Collected data

-- Opening Marker --

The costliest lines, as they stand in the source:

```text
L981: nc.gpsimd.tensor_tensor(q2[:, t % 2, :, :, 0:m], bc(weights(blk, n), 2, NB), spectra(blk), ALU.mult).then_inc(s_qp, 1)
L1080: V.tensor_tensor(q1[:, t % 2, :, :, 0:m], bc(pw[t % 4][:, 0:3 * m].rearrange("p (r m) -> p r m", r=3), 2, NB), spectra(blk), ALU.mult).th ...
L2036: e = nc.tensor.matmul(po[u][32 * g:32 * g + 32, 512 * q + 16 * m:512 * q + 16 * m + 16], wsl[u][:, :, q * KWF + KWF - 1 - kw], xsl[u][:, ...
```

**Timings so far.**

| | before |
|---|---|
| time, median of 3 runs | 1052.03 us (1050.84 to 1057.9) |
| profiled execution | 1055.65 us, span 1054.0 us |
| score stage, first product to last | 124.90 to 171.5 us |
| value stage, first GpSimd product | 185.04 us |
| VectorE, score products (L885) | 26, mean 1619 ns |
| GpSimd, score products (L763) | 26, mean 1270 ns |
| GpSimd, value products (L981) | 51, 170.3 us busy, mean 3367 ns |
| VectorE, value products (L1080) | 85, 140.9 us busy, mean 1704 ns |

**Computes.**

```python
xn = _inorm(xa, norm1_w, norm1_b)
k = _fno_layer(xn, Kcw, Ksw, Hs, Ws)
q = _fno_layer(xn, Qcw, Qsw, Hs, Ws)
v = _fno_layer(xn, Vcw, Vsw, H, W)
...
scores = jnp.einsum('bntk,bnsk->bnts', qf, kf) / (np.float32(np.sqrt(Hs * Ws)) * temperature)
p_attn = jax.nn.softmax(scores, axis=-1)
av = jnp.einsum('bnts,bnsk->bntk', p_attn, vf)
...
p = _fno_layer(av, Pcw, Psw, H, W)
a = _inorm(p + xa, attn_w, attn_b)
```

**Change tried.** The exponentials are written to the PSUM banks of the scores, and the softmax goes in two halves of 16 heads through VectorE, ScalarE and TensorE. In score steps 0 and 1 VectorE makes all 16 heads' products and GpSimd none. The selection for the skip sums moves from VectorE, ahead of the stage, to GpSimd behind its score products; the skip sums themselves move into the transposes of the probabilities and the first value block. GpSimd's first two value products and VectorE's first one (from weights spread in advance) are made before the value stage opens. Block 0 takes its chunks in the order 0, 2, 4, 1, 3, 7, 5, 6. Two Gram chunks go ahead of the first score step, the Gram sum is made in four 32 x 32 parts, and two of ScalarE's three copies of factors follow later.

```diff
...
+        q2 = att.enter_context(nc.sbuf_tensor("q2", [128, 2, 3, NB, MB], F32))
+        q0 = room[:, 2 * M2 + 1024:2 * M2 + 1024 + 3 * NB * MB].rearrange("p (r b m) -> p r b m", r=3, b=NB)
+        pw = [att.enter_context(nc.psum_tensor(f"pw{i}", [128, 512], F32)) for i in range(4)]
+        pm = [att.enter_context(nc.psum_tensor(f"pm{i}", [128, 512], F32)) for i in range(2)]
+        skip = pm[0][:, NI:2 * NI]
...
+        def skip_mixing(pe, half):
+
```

-- Closing Marker --

■ **What to produce**
In this exercise, give every record above again exactly.

■ **Solved exercise**
The costliest lines, as they stand in the source:

```text
L981: nc.gpsimd.tensor_tensor(q2[:, t % 2, :, :, 0:m], bc(weights(blk, n), 2, NB), spectra(blk), ALU.mult).then_inc(s_qp, 1)
L1080: V.tensor_tensor(q1[:, t % 2, :, :, 0:m], bc(pw[t % 4][:, 0:3 * m].rearrange("p (r m) -> p r m", r=3), 2, NB), spectra(blk), ALU.mult).th ...
L2036: e = nc.tensor.matmul(po[u][32 * g:32 * g + 32, 512 * q + 16 * m:512 * q + 16 * m + 16], wsl[u][:, :, q * KWF + KWF - 1 - kw], xsl[u][:, ...
```

**Timings so far.**

| | before |
|---|---|
| time, median of 3 runs | 1052.03 us (1050.84 to 1057.9) |
| profiled execution | 1055.65 us, span 1054.0 us |
| score stage, first product to last | 124.90 to 171.5 us |
| value stage, first GpSimd product | 185.04 us |
| VectorE, score products (L885) | 26, mean 1619 ns |
| GpSimd, score products (L763) | 26, mean 1270 ns |
| GpSimd, value products (L981) | 51, 170.3 us busy, mean 3367 ns |
| VectorE, value products (L1080) | 85, 140.9 us busy, mean 1704 ns |

**Computes.**

```python
xn = _inorm(xa, norm1_w, norm1_b)
k = _fno_layer(xn, Kcw, Ksw, Hs, Ws)
q = _fno_layer(xn, Qcw, Qsw, Hs, Ws)
v = _fno_layer(xn, Vcw, Vsw, H, W)
...
scores = jnp.einsum('bntk,bnsk->bnts', qf, kf) / (np.float32(np.sqrt(Hs * Ws)) * temperature)
p_attn = jax.nn.softmax(scores, axis=-1)
av = jnp.einsum('bnts,bnsk->bntk', p_attn, vf)
...
p = _fno_layer(av, Pcw, Psw, H, W)
a = _inorm(p + xa, attn_w, attn_b)
```

**Change tried.** The exponentials are written to the PSUM banks of the scores, and the softmax goes in two halves of 16 heads through VectorE, ScalarE and TensorE. In score steps 0 and 1 VectorE makes all 16 heads' products and GpSimd none. The selection for the skip sums moves from VectorE, ahead of the stage, to GpSimd behind its score products; the skip sums themselves move into the transposes of the probabilities and the first value block. GpSimd's first two value products and VectorE's first one (from weights spread in advance) are made before the value stage opens. Block 0 takes its chunks in the order 0, 2, 4, 1, 3, 7, 5, 6. Two Gram chunks go ahead of the first score step, the Gram sum is made in four 32 x 32 parts, and two of ScalarE's three copies of factors follow later.

```diff
...
+        q2 = att.enter_context(nc.sbuf_tensor("q2", [128, 2, 3, NB, MB], F32))
+        q0 = room[:, 2 * M2 + 1024:2 * M2 + 1024 + 3 * NB * MB].rearrange("p (r b m) -> p r b m", r=3, b=NB)
+        pw = [att.enter_context(nc.psum_tensor(f"pw{i}", [128, 512], F32)) for i in range(4)]
+        pm = [att.enter_context(nc.psum_tensor(f"pm{i}", [128, 512], F32)) for i in range(2)]
+        skip = pm[0][:, NI:2 * NI]
...
+        def skip_mixing(pe, half):
+
```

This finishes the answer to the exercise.